Leave No Trace

July 8th, 2022



AMovieGuy.com’s RATING: 3 ½ STARS (Out of 4)

I was never a Boy Scout myself. The thought of camping, starting fires, and competing in rugged activities with other boys never interested me. This might explain why I teach and write about film and television today: these were my real passions as a child. My parents allowed me to make my own decisions about hobbies and interests, sometimes to a fault. As a result, I never had the experiences associated with being a Boy Scout. Perhaps I made the right choice though given the many stories about sexual abuse by leaders within the Boys Scouts of America. The new documentary, Leave No Trace, pulls together the history of these accusations and how the organization did or did not address the unwanted behavior. It provides an eye-opening and very disturbing account of these tragic circumstances.

Director/Producer Irene Taylor does an admirable job providing a history of the scouts and the significance the organization has had in developing the minds and skills of young boys. Particularly effective here is the use of archival footage featuring almost every U.S. President from Roosevelt to Trump praising the scouts, their good will, and their value to society. Also included are training and promotional videos which emphasize the powerful messages the organization has communicated and some of its basic values such as trust, kindness, and obedience. This is where she begins to find cracks in the system as many leaders used these values as a way to justify their behavior with young boys leading to years of “hidden” sexual abuse.

Through interviews with survivors of various ages and regions of the country, we get a very strong picture of how this abusive behavior occurred and the emotional toll it has taken on each of the victims. Many express their anger, shame, and embarrassment at not coming forward sooner than they did. Taylor also illustrates why: many may have reported the illicit behavior but the Scouts did nothing more than file away those accusations for decades.

It’s extremely disheartening to find from the film that these reports extend all the way back to the 1920s. The organization didn’t share this information and only recently acknowledged that some 82,000 cases have been reported. It’s shocking but also says so much about the value our society has traditionally placed in strong and silent masculinity. As a result, many young boys have been taken advantage of and the organization kept these facts from the public.

The film does a great job of covering the gamut of what the organization has represented from its Norman Rockwell’s connection to its ironic banning of out gay leaders and its filing for bankruptcy in 2020. It isn’t a film about the positive side of being a scout and all of the skills and values it can provide but it exposes the darker side, the cover-ups, and the long-lasting effects the sexual abuse has had on its members.

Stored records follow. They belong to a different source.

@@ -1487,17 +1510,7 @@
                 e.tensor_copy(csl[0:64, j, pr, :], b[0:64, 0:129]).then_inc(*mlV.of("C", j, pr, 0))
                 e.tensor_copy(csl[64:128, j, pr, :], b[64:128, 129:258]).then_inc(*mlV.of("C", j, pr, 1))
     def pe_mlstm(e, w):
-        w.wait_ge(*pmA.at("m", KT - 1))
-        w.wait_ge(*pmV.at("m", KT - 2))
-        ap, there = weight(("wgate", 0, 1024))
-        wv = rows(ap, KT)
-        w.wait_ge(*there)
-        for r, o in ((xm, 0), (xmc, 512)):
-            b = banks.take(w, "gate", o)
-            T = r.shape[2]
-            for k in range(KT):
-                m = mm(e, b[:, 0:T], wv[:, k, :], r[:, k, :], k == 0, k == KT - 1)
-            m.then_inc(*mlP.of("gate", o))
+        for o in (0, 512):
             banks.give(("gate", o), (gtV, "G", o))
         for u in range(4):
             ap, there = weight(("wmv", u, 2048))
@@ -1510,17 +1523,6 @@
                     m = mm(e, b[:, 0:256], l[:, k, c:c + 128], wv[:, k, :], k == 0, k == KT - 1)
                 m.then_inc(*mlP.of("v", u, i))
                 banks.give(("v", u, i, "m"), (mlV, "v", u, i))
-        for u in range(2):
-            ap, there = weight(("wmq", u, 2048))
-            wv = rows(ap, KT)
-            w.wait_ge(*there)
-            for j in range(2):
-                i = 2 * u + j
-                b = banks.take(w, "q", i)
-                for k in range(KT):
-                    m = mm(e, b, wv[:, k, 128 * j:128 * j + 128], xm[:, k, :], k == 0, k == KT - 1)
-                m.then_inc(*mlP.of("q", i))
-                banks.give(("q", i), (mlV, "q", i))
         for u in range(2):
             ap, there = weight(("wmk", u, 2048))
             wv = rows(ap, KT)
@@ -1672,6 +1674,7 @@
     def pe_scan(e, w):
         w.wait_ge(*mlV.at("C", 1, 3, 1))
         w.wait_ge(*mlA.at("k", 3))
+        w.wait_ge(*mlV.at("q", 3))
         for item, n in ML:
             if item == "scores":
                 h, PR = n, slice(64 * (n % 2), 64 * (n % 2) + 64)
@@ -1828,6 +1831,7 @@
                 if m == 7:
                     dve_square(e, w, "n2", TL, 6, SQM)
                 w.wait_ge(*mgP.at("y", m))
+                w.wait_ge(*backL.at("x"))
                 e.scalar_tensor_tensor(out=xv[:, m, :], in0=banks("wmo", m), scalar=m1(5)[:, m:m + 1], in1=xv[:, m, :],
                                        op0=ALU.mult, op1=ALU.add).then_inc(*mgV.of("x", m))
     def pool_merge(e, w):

I have no doubt that there are people who might view this film and see it as much too one-sided. Yet, that is the point of it. We’ve known that parents have enthusiastically sent their boys to scout camps for over a century. The film suggests though that not exposing what has been happening under the surface does a disservice to these families and their children. For people to not be aware of this side is to be blinded from reality. Sure, not ALL scout masters are sexual abusers but with 82,000 reported cases of abuse in the last century, it is definitely something a parent must take seriously. In this sense, Irene Taylor does magnificent work providing the footage, interviews, and reports that make these issues public and allow people to make their own decisions about getting their children involved with the organization.

Leave No Trace does end with a report of the current status of settlements to the victims. Whether this is enough, is left for viewers to contemplate. Taylor isn’t simply expressing what one massive settlement does for victims but she gives us an opportunity to explore the fairness of such cases and to question if we can ever truly trust and obey such an organization again.